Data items
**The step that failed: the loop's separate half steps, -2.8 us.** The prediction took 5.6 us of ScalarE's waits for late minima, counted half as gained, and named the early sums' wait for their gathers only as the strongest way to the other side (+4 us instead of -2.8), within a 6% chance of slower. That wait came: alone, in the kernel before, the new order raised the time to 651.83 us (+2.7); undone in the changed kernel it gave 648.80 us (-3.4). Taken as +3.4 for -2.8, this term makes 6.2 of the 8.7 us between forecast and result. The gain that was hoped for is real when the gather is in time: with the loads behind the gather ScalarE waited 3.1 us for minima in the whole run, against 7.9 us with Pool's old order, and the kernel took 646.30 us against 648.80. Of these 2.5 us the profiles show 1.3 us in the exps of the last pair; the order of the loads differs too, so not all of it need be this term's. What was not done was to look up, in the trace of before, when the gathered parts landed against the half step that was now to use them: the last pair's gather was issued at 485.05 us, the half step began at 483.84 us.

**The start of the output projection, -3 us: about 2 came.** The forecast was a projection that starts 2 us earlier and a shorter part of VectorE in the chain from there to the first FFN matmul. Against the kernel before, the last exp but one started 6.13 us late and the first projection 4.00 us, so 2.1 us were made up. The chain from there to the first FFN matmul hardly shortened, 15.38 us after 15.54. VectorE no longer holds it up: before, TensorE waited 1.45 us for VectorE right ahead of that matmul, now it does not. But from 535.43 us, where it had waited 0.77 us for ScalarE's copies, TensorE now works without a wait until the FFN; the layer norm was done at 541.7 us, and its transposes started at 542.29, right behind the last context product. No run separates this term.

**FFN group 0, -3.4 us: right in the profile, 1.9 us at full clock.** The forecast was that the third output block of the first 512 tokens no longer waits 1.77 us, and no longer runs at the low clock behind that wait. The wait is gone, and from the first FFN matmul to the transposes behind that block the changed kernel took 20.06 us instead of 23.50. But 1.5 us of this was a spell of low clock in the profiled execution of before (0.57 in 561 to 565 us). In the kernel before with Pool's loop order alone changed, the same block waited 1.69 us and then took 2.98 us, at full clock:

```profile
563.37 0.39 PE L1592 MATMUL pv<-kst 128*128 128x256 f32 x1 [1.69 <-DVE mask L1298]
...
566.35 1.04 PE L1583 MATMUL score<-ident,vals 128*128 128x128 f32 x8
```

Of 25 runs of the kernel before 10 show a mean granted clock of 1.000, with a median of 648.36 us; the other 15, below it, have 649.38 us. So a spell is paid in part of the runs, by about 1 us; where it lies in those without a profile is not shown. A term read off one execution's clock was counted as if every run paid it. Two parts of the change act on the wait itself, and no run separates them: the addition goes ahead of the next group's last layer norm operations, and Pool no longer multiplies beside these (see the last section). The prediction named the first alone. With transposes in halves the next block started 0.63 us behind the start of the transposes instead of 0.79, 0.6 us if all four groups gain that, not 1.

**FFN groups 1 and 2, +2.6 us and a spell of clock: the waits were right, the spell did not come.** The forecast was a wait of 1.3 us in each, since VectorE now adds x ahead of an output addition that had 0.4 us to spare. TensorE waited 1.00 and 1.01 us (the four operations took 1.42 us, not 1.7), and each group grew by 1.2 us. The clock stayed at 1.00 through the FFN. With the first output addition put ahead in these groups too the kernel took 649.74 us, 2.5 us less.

- Task to carry out -
Please transcribe all of the entries precisely.

- Answer for the task -
**The step that failed: the loop's separate half steps, -2.8 us.** The prediction took 5.6 us of ScalarE's waits for late minima, counted half as gained, and named the early sums' wait for their gathers only as the strongest way to the other side (+4 us instead of -2.8), within a 6% chance of slower. That wait came: alone, in the kernel before, the new order raised the time to 651.83 us (+2.7); undone in the changed kernel it gave 648.80 us (-3.4). Taken as +3.4 for -2.8, this term makes 6.2 of the 8.7 us between forecast and result. The gain that was hoped for is real when the gather is in time: with the loads behind the gather ScalarE waited 3.1 us for minima in the whole run, against 7.9 us with Pool's old order, and the kernel took 646.30 us against 648.80. Of these 2.5 us the profiles show 1.3 us in the exps of the last pair; the order of the loads differs too, so not all of it need be this term's. What was not done was to look up, in the trace of before, when the gathered parts landed against the half step that was now to use them: the last pair's gather was issued at 485.05 us, the half step began at 483.84 us.

**The start of the output projection, -3 us: about 2 came.** The forecast was a projection that starts 2 us earlier and a shorter part of VectorE in the chain from there to the first FFN matmul. Against the kernel before, the last exp but one started 6.13 us late and the first projection 4.00 us, so 2.1 us were made up. The chain from there to the first FFN matmul hardly shortened, 15.38 us after 15.54. VectorE no longer holds it up: before, TensorE waited 1.45 us for VectorE right ahead of that matmul, now it does not. But from 535.43 us, where it had waited 0.77 us for ScalarE's copies, TensorE now works without a wait until the FFN; the layer norm was done at 541.7 us, and its transposes started at 542.29, right behind the last context product. No run separates this term.

**FFN group 0, -3.4 us: right in the profile, 1.9 us at full clock.** The forecast was that the third output block of the first 512 tokens no longer waits 1.77 us, and no longer runs at the low clock behind that wait. The wait is gone, and from the first FFN matmul to the transposes behind that block the changed kernel took 20.06 us instead of 23.50. But 1.5 us of this was a spell of low clock in the profiled execution of before (0.57 in 561 to 565 us). In the kernel before with Pool's loop order alone changed, the same block waited 1.69 us and then took 2.98 us, at full clock:

```profile
563.37 0.39 PE L1592 MATMUL pv<-kst 128*128 128x256 f32 x1 [1.69 <-DVE mask L1298]
...
566.35 1.04 PE L1583 MATMUL score<-ident,vals 128*128 128x128 f32 x8
```

Of 25 runs of the kernel before 10 show a mean granted clock of 1.000, with a median of 648.36 us; the other 15, below it, have 649.38 us. So a spell is paid in part of the runs, by about 1 us; where it lies in those without a profile is not shown. A term read off one execution's clock was counted as if every run paid it. Two parts of the change act on the wait itself, and no run separates them: the addition goes ahead of the next group's last layer norm operations, and Pool no longer multiplies beside these (see the last section). The prediction named the first alone. With transposes in halves the next block started 0.63 us behind the start of the transposes instead of 0.79, 0.6 us if all four groups gain that, not 1.

**FFN groups 1 and 2, +2.6 us and a spell of clock: the waits were right, the spell did not come.** The forecast was a wait of 1.3 us in each, since VectorE now adds x ahead of an output addition that had 0.4 us to spare. TensorE waited 1.00 and 1.01 us (the four operations took 1.42 us, not 1.7), and each group grew by 1.2 us. The clock stayed at 1.00 through the FFN. With the first output addition put ahead in these groups too the kernel took 649.74 us, 2.5 us less.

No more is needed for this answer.